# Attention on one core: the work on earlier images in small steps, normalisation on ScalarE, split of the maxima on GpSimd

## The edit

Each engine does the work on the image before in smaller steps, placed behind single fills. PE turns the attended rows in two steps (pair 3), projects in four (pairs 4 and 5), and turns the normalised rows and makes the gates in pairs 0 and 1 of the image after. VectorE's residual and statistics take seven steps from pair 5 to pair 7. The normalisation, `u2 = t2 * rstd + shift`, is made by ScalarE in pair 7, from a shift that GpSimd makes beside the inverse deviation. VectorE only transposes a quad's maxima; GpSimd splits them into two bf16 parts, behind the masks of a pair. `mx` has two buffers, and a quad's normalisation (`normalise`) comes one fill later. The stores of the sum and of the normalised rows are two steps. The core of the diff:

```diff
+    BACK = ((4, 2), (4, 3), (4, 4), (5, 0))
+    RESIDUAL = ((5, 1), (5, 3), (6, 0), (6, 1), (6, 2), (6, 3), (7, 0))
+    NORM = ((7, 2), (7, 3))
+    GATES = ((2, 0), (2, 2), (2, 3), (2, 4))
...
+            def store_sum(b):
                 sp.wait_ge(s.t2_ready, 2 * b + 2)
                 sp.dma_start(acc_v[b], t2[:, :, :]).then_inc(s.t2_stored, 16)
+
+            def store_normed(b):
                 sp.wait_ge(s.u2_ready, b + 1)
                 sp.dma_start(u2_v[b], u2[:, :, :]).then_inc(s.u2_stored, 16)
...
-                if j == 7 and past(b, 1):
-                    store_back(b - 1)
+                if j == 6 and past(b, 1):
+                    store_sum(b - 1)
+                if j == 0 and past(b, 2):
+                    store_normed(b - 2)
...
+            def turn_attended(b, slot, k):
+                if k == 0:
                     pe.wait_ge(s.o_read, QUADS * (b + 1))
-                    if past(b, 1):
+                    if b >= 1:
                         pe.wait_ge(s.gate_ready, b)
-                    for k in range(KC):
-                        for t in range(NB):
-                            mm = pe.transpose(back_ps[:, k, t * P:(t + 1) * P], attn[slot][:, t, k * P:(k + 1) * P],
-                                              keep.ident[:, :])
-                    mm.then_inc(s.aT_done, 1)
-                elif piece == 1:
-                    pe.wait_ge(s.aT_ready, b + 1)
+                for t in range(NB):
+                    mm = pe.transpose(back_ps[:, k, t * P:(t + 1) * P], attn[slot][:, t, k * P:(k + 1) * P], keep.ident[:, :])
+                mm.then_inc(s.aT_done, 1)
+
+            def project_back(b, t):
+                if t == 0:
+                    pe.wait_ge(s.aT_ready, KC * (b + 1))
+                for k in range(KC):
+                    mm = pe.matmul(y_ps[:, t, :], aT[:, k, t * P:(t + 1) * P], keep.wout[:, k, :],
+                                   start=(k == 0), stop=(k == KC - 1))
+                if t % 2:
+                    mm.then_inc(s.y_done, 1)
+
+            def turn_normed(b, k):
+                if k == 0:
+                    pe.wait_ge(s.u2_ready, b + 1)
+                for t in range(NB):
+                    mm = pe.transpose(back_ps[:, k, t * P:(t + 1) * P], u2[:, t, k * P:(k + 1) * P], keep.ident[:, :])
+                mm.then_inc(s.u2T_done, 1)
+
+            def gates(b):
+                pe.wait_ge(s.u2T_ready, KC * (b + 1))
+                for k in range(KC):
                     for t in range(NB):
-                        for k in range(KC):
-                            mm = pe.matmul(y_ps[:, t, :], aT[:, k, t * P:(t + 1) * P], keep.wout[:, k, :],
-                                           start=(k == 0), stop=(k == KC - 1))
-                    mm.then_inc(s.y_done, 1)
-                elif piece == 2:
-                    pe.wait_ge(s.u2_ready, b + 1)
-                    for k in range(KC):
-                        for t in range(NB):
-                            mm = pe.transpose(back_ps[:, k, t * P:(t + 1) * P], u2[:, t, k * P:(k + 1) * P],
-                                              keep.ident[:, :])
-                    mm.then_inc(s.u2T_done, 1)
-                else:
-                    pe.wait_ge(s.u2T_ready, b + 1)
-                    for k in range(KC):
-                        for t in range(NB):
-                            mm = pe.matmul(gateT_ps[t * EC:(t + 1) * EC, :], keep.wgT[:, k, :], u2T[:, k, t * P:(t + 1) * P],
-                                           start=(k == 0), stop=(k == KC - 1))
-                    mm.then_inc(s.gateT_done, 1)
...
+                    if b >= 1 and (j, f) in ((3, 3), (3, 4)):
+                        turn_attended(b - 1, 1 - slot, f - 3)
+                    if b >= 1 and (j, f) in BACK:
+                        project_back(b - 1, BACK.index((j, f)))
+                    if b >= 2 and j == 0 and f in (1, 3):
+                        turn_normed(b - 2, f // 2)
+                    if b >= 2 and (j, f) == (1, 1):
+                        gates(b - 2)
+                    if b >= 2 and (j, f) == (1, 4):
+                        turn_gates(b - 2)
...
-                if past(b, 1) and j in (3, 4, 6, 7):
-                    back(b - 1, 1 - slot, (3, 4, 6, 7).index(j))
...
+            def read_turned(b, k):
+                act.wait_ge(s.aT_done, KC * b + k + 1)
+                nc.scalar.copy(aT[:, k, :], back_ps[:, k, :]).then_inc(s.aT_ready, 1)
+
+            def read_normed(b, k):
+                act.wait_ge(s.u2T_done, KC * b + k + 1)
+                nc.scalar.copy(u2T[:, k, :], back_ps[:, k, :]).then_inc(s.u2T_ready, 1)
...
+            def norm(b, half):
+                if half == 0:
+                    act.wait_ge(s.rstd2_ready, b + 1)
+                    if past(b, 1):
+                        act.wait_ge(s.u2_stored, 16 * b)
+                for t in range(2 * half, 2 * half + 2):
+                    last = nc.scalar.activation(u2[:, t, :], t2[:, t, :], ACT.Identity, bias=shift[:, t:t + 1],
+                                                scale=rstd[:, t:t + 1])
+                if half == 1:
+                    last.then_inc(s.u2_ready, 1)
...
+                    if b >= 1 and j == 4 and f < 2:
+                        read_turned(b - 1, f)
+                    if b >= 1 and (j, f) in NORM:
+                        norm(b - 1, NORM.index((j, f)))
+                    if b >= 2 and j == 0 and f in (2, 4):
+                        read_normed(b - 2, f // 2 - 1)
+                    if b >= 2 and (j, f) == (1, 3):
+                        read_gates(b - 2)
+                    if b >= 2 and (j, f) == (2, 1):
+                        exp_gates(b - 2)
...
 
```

----

**WHAT IS NEEDED:** Please write out all of the records above, character for character.

**TASK SOLUTION:**
# Attention on one core: the work on earlier images in small steps, normalisation on ScalarE, split of the maxima on GpSimd

## The edit

Each engine does the work on the image before in smaller steps, placed behind single fills. PE turns the attended rows in two steps (pair 3), projects in four (pairs 4 and 5), and turns the normalised rows and makes the gates in pairs 0 and 1 of the image after. VectorE's residual and statistics take seven steps from pair 5 to pair 7. The normalisation, `u2 = t2 * rstd + shift`, is made by ScalarE in pair 7, from a shift that GpSimd makes beside the inverse deviation. VectorE only transposes a quad's maxima; GpSimd splits them into two bf16 parts, behind the masks of a pair. `mx` has two buffers, and a quad's normalisation (`normalise`) comes one fill later. The stores of the sum and of the normalised rows are two steps. The core of the diff:

```diff
+    BACK = ((4, 2), (4, 3), (4, 4), (5, 0))
+    RESIDUAL = ((5, 1), (5, 3), (6, 0), (6, 1), (6, 2), (6, 3), (7, 0))
+    NORM = ((7, 2), (7, 3))
+    GATES = ((2, 0), (2, 2), (2, 3), (2, 4))
...
+            def store_sum(b):
                 sp.wait_ge(s.t2_ready, 2 * b + 2)
                 sp.dma_start(acc_v[b], t2[:, :, :]).then_inc(s.t2_stored, 16)
+
+            def store_normed(b):
                 sp.wait_ge(s.u2_ready, b + 1)
                 sp.dma_start(u2_v[b], u2[:, :, :]).then_inc(s.u2_stored, 16)
...
-                if j == 7 and past(b, 1):
-                    store_back(b - 1)
+                if j == 6 and past(b, 1):
+                    store_sum(b - 1)
+                if j == 0 and past(b, 2):
+                    store_normed(b - 2)
...
+            def turn_attended(b, slot, k):
+                if k == 0:
                     pe.wait_ge(s.o_read, QUADS * (b + 1))
-                    if past(b, 1):
+                    if b >= 1:
                         pe.wait_ge(s.gate_ready, b)
-                    for k in range(KC):
-                        for t in range(NB):
-                            mm = pe.transpose(back_ps[:, k, t * P:(t + 1) * P], attn[slot][:, t, k * P:(k + 1) * P],
-                                              keep.ident[:, :])
-                    mm.then_inc(s.aT_done, 1)
-                elif piece == 1:
-                    pe.wait_ge(s.aT_ready, b + 1)
+                for t in range(NB):
+                    mm = pe.transpose(back_ps[:, k, t * P:(t + 1) * P], attn[slot][:, t, k * P:(k + 1) * P], keep.ident[:, :])
+                mm.then_inc(s.aT_done, 1)
+
+            def project_back(b, t):
+                if t == 0:
+                    pe.wait_ge(s.aT_ready, KC * (b + 1))
+                for k in range(KC):
+                    mm = pe.matmul(y_ps[:, t, :], aT[:, k, t * P:(t + 1) * P], keep.wout[:, k, :],
+                                   start=(k == 0), stop=(k == KC - 1))
+                if t % 2:
+                    mm.then_inc(s.y_done, 1)
+
+            def turn_normed(b, k):
+                if k == 0:
+                    pe.wait_ge(s.u2_ready, b + 1)
+                for t in range(NB):
+                    mm = pe.transpose(back_ps[:, k, t * P:(t + 1) * P], u2[:, t, k * P:(k + 1) * P], keep.ident[:, :])
+                mm.then_inc(s.u2T_done, 1)
+
+            def gates(b):
+                pe.wait_ge(s.u2T_ready, KC * (b + 1))
+                for k in range(KC):
                     for t in range(NB):
-                        for k in range(KC):
-                            mm = pe.matmul(y_ps[:, t, :], aT[:, k, t * P:(t + 1) * P], keep.wout[:, k, :],
-                                           start=(k == 0), stop=(k == KC - 1))
-                    mm.then_inc(s.y_done, 1)
-                elif piece == 2:
-                    pe.wait_ge(s.u2_ready, b + 1)
-                    for k in range(KC):
-                        for t in range(NB):
-                            mm = pe.transpose(back_ps[:, k, t * P:(t + 1) * P], u2[:, t, k * P:(k + 1) * P],
-                                              keep.ident[:, :])
-                    mm.then_inc(s.u2T_done, 1)
-                else:
-                    pe.wait_ge(s.u2T_ready, b + 1)
-                    for k in range(KC):
-                        for t in range(NB):
-                            mm = pe.matmul(gateT_ps[t * EC:(t + 1) * EC, :], keep.wgT[:, k, :], u2T[:, k, t * P:(t + 1) * P],
-                                           start=(k == 0), stop=(k == KC - 1))
-                    mm.then_inc(s.gateT_done, 1)
...
+                    if b >= 1 and (j, f) in ((3, 3), (3, 4)):
+                        turn_attended(b - 1, 1 - slot, f - 3)
+                    if b >= 1 and (j, f) in BACK:
+                        project_back(b - 1, BACK.index((j, f)))
+                    if b >= 2 and j == 0 and f in (1, 3):
+                        turn_normed(b - 2, f // 2)
+                    if b >= 2 and (j, f) == (1, 1):
+                        gates(b - 2)
+                    if b >= 2 and (j, f) == (1, 4):
+                        turn_gates(b - 2)
...
-                if past(b, 1) and j in (3, 4, 6, 7):
-                    back(b - 1, 1 - slot, (3, 4, 6, 7).index(j))
...
+            def read_turned(b, k):
+                act.wait_ge(s.aT_done, KC * b + k + 1)
+                nc.scalar.copy(aT[:, k, :], back_ps[:, k, :]).then_inc(s.aT_ready, 1)
+
+            def read_normed(b, k):
+                act.wait_ge(s.u2T_done, KC * b + k + 1)
+                nc.scalar.copy(u2T[:, k, :], back_ps[:, k, :]).then_inc(s.u2T_ready, 1)
...
+            def norm(b, half):
+                if half == 0:
+                    act.wait_ge(s.rstd2_ready, b + 1)
+                    if past(b, 1):
+                        act.wait_ge(s.u2_stored, 16 * b)
+                for t in range(2 * half, 2 * half + 2):
+                    last = nc.scalar.activation(u2[:, t, :], t2[:, t, :], ACT.Identity, bias=shift[:, t:t + 1],
+                                                scale=rstd[:, t:t + 1])
+                if half == 1:
+                    last.then_inc(s.u2_ready, 1)
...
+                    if b >= 1 and j == 4 and f < 2:
+                        read_turned(b - 1, f)
+                    if b >= 1 and (j, f) in NORM:
+                        norm(b - 1, NORM.index((j, f)))
+                    if b >= 2 and j == 0 and f in (2, 4):
+                        read_normed(b - 2, f // 2 - 1)
+                    if b >= 2 and (j, f) == (1, 3):
+                        read_gates(b - 2)
+                    if b >= 2 and (j, f) == (2, 1):
+                        exp_gates(b - 2)
...
 
```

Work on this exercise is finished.